Like others, he emphasises informal “low stakes” approaches to bring students with different perspectives together. Johnson at Wellesley says she has increased outreach in dormitories with residential advisers who knock on doors and invite students to come together daily for joint activities. “You don’t choose who’s with you, so they are critically important learning grounds. It’s a low-stakes way of building community.”
However, college administrators face broader pressures that are in some ways beyond their control. The first has been managing a generation of students confronted by mental health issues because of fears about, among other things, climate change and an uncertain job market.
They are moving into adulthood after a period of enforced social isolation during pandemic lockdowns in which they turned to social media, with its emphasis on performative outrage and divisiveness.
Beilock says more face-to-face discussion is needed to resolve conflicts between students. “Roommate conflicts used to be resolved by talking. Then it went to texts and voice memos. Now it has escalated to asking for help from someone [in authority],” she says.
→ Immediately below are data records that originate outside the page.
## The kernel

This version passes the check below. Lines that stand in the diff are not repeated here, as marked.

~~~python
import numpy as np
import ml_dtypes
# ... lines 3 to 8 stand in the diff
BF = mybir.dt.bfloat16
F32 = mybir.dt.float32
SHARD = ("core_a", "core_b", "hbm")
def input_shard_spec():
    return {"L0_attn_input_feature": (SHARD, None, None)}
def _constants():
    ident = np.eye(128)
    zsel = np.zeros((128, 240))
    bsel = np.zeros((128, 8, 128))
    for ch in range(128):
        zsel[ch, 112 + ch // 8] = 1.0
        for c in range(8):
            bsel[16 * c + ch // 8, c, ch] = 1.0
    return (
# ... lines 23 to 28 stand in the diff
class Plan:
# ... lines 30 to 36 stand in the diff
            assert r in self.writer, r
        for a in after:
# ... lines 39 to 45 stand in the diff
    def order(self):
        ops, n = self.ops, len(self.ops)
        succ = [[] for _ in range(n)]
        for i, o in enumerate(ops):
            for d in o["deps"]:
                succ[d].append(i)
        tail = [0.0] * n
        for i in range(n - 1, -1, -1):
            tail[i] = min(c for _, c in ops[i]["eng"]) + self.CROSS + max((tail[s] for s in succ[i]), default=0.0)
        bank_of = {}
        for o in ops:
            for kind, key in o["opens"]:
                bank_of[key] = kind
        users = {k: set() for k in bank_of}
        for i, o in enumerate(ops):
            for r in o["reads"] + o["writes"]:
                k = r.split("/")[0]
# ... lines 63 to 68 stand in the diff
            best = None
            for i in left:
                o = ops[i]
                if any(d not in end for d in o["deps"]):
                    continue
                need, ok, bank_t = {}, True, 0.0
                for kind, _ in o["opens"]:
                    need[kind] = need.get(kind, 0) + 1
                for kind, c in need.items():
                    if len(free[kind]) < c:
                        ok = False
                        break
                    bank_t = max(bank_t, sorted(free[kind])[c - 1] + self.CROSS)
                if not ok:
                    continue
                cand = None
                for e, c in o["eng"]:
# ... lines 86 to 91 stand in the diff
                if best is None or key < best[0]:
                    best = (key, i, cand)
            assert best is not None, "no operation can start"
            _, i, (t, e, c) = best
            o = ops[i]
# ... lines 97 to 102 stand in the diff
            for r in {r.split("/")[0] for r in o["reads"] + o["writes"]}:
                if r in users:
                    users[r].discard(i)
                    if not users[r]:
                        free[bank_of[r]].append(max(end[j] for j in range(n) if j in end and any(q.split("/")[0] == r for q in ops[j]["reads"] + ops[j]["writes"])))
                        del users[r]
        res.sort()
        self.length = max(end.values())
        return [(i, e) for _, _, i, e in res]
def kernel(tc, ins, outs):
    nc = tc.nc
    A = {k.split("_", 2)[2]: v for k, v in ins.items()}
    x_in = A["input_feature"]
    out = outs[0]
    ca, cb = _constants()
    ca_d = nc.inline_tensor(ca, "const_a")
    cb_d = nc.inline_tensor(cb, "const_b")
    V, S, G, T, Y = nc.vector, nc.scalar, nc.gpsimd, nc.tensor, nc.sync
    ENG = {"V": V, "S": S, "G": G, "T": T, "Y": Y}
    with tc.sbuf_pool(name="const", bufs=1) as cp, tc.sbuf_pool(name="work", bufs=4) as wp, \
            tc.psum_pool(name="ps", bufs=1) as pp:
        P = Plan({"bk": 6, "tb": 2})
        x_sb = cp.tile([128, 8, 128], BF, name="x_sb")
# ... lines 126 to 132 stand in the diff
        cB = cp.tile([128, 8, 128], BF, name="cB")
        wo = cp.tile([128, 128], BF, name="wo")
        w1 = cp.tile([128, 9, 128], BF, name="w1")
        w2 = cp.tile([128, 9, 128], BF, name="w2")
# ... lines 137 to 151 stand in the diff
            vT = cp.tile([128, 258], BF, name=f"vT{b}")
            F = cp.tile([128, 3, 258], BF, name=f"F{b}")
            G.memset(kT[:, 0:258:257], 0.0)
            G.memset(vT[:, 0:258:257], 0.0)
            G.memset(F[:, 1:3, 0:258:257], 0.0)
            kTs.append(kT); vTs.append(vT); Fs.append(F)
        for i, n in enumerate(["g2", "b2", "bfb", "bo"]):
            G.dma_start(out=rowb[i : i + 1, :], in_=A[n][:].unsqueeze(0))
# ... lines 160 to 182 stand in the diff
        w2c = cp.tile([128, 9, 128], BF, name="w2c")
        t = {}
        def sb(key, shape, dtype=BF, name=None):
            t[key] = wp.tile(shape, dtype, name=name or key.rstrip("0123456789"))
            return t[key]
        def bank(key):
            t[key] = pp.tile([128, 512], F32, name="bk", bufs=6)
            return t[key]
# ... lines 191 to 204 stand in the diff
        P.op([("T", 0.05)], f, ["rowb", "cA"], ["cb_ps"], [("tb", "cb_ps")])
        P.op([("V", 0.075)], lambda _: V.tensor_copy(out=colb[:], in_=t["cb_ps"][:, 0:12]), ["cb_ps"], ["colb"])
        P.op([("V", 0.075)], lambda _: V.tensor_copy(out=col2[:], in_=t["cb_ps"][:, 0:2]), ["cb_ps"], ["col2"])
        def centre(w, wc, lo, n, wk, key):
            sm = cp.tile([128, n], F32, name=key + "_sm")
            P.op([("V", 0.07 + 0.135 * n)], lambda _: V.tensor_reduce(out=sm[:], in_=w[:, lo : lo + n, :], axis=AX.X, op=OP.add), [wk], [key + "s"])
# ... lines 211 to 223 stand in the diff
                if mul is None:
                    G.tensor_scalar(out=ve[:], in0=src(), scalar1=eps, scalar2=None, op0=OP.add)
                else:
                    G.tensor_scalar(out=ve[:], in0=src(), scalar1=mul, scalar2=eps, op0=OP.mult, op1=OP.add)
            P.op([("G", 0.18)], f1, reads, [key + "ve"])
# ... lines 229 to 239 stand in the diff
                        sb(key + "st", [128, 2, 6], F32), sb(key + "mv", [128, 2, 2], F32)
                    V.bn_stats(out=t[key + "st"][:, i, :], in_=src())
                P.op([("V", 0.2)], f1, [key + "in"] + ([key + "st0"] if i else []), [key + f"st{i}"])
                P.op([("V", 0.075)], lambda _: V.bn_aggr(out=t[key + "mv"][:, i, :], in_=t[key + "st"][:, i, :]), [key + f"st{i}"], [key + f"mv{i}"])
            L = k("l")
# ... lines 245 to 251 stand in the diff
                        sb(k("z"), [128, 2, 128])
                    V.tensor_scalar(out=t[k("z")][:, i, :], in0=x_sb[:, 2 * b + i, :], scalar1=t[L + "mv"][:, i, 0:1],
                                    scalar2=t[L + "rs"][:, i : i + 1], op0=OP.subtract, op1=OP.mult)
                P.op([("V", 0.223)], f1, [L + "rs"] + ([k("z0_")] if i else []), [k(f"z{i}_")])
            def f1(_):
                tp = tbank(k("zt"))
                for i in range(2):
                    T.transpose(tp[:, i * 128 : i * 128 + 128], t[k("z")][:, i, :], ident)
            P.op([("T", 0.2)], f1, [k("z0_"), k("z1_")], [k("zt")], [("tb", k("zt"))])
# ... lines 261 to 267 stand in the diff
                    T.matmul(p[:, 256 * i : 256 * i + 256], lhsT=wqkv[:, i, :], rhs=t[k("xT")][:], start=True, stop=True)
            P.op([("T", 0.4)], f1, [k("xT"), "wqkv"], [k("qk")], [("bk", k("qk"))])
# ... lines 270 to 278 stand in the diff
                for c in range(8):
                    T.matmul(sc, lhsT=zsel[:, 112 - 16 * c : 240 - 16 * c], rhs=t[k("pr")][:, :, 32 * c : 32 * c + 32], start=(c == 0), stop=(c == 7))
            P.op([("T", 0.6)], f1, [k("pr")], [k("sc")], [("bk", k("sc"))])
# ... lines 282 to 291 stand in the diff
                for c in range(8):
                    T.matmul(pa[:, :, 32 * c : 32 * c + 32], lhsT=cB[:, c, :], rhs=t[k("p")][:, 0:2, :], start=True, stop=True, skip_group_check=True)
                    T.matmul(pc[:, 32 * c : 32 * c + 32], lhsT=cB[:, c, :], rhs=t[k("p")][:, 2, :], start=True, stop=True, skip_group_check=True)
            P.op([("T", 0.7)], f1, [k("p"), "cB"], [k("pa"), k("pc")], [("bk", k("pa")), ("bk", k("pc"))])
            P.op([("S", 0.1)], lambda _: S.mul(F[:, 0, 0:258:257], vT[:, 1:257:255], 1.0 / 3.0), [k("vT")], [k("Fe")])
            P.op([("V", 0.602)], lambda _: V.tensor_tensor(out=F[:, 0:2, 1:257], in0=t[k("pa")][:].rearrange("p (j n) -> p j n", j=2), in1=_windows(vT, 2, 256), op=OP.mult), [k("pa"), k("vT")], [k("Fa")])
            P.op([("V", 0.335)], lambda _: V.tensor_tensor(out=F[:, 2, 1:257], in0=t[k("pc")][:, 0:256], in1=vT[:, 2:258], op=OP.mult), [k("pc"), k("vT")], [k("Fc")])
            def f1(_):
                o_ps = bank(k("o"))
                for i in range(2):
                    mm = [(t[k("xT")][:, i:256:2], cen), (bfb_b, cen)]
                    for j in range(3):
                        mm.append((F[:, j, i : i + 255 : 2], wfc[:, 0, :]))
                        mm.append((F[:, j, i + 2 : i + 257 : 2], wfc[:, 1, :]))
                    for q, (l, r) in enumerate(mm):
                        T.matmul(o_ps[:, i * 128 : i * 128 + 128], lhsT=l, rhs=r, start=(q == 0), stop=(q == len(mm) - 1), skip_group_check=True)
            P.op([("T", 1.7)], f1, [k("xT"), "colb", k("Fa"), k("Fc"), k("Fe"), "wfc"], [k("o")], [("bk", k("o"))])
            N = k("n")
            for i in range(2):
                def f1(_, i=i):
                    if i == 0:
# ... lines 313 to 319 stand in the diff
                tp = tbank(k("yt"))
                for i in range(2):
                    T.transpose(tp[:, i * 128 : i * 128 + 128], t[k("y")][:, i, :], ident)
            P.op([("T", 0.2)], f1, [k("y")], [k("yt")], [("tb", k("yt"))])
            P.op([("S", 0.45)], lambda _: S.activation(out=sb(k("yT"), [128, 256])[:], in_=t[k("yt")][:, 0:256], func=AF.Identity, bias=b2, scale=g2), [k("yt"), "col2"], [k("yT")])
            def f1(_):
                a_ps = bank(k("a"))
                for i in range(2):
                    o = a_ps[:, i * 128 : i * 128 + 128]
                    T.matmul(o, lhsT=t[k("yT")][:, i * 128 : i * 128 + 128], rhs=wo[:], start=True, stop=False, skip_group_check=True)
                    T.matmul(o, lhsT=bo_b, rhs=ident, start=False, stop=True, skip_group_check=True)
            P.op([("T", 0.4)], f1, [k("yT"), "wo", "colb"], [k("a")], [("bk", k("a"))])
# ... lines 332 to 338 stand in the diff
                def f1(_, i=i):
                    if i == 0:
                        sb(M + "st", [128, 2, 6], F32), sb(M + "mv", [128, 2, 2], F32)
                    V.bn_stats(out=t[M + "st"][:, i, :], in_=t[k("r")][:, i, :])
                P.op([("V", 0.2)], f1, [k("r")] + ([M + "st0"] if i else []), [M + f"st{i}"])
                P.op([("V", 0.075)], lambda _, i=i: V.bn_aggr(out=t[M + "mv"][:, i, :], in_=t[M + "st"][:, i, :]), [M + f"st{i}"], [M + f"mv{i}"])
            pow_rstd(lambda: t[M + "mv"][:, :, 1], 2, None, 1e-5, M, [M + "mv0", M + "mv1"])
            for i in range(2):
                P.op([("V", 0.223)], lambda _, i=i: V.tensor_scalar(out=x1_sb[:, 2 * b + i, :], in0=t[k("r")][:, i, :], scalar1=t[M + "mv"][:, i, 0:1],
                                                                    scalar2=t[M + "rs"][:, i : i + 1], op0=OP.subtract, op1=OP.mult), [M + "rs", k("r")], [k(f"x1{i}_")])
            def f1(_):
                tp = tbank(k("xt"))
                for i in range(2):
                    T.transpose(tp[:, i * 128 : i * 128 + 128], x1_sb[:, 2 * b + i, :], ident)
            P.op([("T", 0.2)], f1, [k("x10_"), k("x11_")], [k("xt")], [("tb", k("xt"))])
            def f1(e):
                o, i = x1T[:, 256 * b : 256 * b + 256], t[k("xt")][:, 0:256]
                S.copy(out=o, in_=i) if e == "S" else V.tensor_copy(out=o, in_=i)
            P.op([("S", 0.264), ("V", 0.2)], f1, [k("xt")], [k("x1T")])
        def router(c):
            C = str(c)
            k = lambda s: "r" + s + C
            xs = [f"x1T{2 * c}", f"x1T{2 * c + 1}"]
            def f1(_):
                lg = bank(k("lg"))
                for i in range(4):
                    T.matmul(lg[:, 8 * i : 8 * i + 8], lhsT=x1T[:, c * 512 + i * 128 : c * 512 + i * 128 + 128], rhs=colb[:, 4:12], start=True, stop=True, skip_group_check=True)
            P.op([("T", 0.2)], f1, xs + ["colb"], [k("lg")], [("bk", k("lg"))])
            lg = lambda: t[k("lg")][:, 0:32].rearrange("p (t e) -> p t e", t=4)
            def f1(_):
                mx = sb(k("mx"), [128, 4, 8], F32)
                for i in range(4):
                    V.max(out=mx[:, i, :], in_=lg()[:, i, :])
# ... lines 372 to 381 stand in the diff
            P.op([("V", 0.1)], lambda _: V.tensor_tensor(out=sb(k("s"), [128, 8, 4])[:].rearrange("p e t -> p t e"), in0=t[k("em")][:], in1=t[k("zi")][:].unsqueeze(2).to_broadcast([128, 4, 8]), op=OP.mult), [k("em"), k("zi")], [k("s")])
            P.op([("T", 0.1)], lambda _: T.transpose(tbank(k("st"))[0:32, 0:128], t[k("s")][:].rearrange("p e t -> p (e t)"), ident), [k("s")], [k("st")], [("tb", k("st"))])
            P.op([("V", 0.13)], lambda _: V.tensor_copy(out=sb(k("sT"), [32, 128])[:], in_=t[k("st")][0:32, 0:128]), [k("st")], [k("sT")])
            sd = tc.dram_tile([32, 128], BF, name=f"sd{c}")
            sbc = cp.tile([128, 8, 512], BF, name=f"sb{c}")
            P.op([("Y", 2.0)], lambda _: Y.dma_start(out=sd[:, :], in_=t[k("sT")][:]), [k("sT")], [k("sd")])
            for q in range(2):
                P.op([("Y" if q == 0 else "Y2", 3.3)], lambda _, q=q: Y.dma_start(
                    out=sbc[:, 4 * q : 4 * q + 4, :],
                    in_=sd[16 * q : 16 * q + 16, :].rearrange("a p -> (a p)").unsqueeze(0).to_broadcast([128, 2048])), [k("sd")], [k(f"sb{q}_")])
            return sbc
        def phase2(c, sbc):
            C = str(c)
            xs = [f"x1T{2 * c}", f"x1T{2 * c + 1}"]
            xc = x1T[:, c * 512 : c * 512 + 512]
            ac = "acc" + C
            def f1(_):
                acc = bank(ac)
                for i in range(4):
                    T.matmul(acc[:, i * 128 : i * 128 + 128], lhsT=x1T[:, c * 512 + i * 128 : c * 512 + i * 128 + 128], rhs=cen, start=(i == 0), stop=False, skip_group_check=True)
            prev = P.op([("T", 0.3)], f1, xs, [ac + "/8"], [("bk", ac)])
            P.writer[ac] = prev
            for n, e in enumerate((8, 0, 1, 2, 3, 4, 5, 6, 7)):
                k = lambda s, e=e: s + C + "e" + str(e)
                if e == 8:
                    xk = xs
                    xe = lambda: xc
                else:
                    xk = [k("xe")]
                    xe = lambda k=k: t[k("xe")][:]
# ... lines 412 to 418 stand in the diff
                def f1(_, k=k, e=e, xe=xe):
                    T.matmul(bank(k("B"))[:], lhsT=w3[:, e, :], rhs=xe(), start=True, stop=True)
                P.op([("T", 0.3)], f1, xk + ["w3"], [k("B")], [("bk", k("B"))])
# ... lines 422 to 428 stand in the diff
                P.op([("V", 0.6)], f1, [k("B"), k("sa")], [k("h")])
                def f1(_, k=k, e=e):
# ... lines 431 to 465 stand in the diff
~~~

Sunjay Muralitharan, president of College Democrats of America, who issued a joint statement with his Republican counterpart after Kirk’s killing calling for “respectful dialogue”, said: “Social media is definitely conducive to echo chambers. We can blame it a lot for radicalisation. We need to spend more time valuing the struggles of young men in contemporary America.”
A second difficulty for colleges is tackling the wider attitudes of US society, not least from its political leaders.
“We still need to address the new permission structure that has been created for vitriolic rhetoric and violent reactions in response to political, social, and cultural disagreement,” said Lynn Pasquerella, president of the Association of American Colleges and Universities.
“Civil discourse needs to be modelled not only in the academy but across all sectors of society.”